_Exercise goal_: The records below are to be reproduced word for word.

Task data: Begin

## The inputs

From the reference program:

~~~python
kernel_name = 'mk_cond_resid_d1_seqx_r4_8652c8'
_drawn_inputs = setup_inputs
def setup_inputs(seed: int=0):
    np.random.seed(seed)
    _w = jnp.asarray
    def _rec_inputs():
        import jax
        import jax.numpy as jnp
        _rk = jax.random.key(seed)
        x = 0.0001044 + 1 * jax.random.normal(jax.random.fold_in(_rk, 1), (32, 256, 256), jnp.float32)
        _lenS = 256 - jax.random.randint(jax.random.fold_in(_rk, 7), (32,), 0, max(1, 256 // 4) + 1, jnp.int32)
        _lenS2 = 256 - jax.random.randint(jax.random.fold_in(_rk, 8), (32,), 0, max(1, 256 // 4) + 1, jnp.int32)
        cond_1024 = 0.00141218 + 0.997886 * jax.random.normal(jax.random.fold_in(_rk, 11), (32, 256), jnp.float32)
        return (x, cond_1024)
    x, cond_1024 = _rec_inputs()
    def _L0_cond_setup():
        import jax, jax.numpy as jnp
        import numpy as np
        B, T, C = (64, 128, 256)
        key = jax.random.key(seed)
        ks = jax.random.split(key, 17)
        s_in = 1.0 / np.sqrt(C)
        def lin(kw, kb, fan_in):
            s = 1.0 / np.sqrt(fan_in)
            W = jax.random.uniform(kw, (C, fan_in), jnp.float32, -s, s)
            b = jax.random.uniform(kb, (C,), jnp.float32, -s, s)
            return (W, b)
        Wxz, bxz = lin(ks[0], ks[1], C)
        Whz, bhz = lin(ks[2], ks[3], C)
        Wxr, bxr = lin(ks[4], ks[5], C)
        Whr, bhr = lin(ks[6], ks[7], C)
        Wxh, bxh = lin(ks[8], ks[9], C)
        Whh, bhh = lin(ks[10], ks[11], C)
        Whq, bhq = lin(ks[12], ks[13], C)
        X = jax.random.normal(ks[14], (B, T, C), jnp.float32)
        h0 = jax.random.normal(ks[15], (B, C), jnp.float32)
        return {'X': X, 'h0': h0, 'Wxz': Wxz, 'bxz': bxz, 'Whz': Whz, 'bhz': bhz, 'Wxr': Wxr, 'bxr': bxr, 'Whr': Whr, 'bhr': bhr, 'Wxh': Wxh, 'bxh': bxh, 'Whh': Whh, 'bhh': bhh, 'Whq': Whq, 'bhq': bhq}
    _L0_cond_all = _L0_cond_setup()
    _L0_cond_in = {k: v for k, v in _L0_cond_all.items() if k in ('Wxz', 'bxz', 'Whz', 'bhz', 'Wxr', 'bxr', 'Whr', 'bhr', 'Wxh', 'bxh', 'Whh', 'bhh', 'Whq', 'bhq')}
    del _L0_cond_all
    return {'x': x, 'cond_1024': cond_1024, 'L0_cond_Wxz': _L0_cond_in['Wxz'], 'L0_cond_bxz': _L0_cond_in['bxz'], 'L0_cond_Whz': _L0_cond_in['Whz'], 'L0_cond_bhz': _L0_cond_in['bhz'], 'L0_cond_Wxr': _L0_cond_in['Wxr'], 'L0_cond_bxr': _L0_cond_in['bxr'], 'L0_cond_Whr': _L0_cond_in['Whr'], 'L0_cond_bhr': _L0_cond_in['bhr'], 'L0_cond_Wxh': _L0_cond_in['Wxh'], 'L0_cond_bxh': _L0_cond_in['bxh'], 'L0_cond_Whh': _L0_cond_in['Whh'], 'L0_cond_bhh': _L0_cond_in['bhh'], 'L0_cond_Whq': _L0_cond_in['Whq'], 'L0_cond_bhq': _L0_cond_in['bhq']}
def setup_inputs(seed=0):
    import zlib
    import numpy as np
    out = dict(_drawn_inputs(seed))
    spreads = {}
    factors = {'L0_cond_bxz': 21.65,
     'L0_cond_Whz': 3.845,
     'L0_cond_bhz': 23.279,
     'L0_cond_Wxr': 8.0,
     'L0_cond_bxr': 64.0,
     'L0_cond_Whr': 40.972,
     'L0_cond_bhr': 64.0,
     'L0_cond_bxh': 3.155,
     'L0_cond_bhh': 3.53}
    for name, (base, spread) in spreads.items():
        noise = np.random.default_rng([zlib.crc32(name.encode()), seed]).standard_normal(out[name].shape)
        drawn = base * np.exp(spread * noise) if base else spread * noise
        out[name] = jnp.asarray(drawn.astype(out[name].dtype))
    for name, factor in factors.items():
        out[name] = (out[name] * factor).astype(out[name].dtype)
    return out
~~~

Task data: End

_Solution to this exercise_:
## The inputs

From the reference program:

~~~python
kernel_name = 'mk_cond_resid_d1_seqx_r4_8652c8'
_drawn_inputs = setup_inputs
def setup_inputs(seed: int=0):
    np.random.seed(seed)
    _w = jnp.asarray
    def _rec_inputs():
        import jax
        import jax.numpy as jnp
        _rk = jax.random.key(seed)
        x = 0.0001044 + 1 * jax.random.normal(jax.random.fold_in(_rk, 1), (32, 256, 256), jnp.float32)
        _lenS = 256 - jax.random.randint(jax.random.fold_in(_rk, 7), (32,), 0, max(1, 256 // 4) + 1, jnp.int32)
        _lenS2 = 256 - jax.random.randint(jax.random.fold_in(_rk, 8), (32,), 0, max(1, 256 // 4) + 1, jnp.int32)
        cond_1024 = 0.00141218 + 0.997886 * jax.random.normal(jax.random.fold_in(_rk, 11), (32, 256), jnp.float32)
        return (x, cond_1024)
    x, cond_1024 = _rec_inputs()
    def _L0_cond_setup():
        import jax, jax.numpy as jnp
        import numpy as np
        B, T, C = (64, 128, 256)
        key = jax.random.key(seed)
        ks = jax.random.split(key, 17)
        s_in = 1.0 / np.sqrt(C)
        def lin(kw, kb, fan_in):
            s = 1.0 / np.sqrt(fan_in)
            W = jax.random.uniform(kw, (C, fan_in), jnp.float32, -s, s)
            b = jax.random.uniform(kb, (C,), jnp.float32, -s, s)
            return (W, b)
        Wxz, bxz = lin(ks[0], ks[1], C)
        Whz, bhz = lin(ks[2], ks[3], C)
        Wxr, bxr = lin(ks[4], ks[5], C)
        Whr, bhr = lin(ks[6], ks[7], C)
        Wxh, bxh = lin(ks[8], ks[9], C)
        Whh, bhh = lin(ks[10], ks[11], C)
        Whq, bhq = lin(ks[12], ks[13], C)
        X = jax.random.normal(ks[14], (B, T, C), jnp.float32)
        h0 = jax.random.normal(ks[15], (B, C), jnp.float32)
        return {'X': X, 'h0': h0, 'Wxz': Wxz, 'bxz': bxz, 'Whz': Whz, 'bhz': bhz, 'Wxr': Wxr, 'bxr': bxr, 'Whr': Whr, 'bhr': bhr, 'Wxh': Wxh, 'bxh': bxh, 'Whh': Whh, 'bhh': bhh, 'Whq': Whq, 'bhq': bhq}
    _L0_cond_all = _L0_cond_setup()
    _L0_cond_in = {k: v for k, v in _L0_cond_all.items() if k in ('Wxz', 'bxz', 'Whz', 'bhz', 'Wxr', 'bxr', 'Whr', 'bhr', 'Wxh', 'bxh', 'Whh', 'bhh', 'Whq', 'bhq')}
    del _L0_cond_all
    return {'x': x, 'cond_1024': cond_1024, 'L0_cond_Wxz': _L0_cond_in['Wxz'], 'L0_cond_bxz': _L0_cond_in['bxz'], 'L0_cond_Whz': _L0_cond_in['Whz'], 'L0_cond_bhz': _L0_cond_in['bhz'], 'L0_cond_Wxr': _L0_cond_in['Wxr'], 'L0_cond_bxr': _L0_cond_in['bxr'], 'L0_cond_Whr': _L0_cond_in['Whr'], 'L0_cond_bhr': _L0_cond_in['bhr'], 'L0_cond_Wxh': _L0_cond_in['Wxh'], 'L0_cond_bxh': _L0_cond_in['bxh'], 'L0_cond_Whh': _L0_cond_in['Whh'], 'L0_cond_bhh': _L0_cond_in['bhh'], 'L0_cond_Whq': _L0_cond_in['Whq'], 'L0_cond_bhq': _L0_cond_in['bhq']}
def setup_inputs(seed=0):
    import zlib
    import numpy as np
    out = dict(_drawn_inputs(seed))
    spreads = {}
    factors = {'L0_cond_bxz': 21.65,
     'L0_cond_Whz': 3.845,
     'L0_cond_bhz': 23.279,
     'L0_cond_Wxr': 8.0,
     'L0_cond_bxr': 64.0,
     'L0_cond_Whr': 40.972,
     'L0_cond_bhr': 64.0,
     'L0_cond_bxh': 3.155,
     'L0_cond_bhh': 3.53}
    for name, (base, spread) in spreads.items():
        noise = np.random.default_rng([zlib.crc32(name.encode()), seed]).standard_normal(out[name].shape)
        drawn = base * np.exp(spread * noise) if base else spread * noise
        out[name] = jnp.asarray(drawn.astype(out[name].dtype))
    for name, factor in factors.items():
        out[name] = (out[name] * factor).astype(out[name].dtype)
    return out
~~~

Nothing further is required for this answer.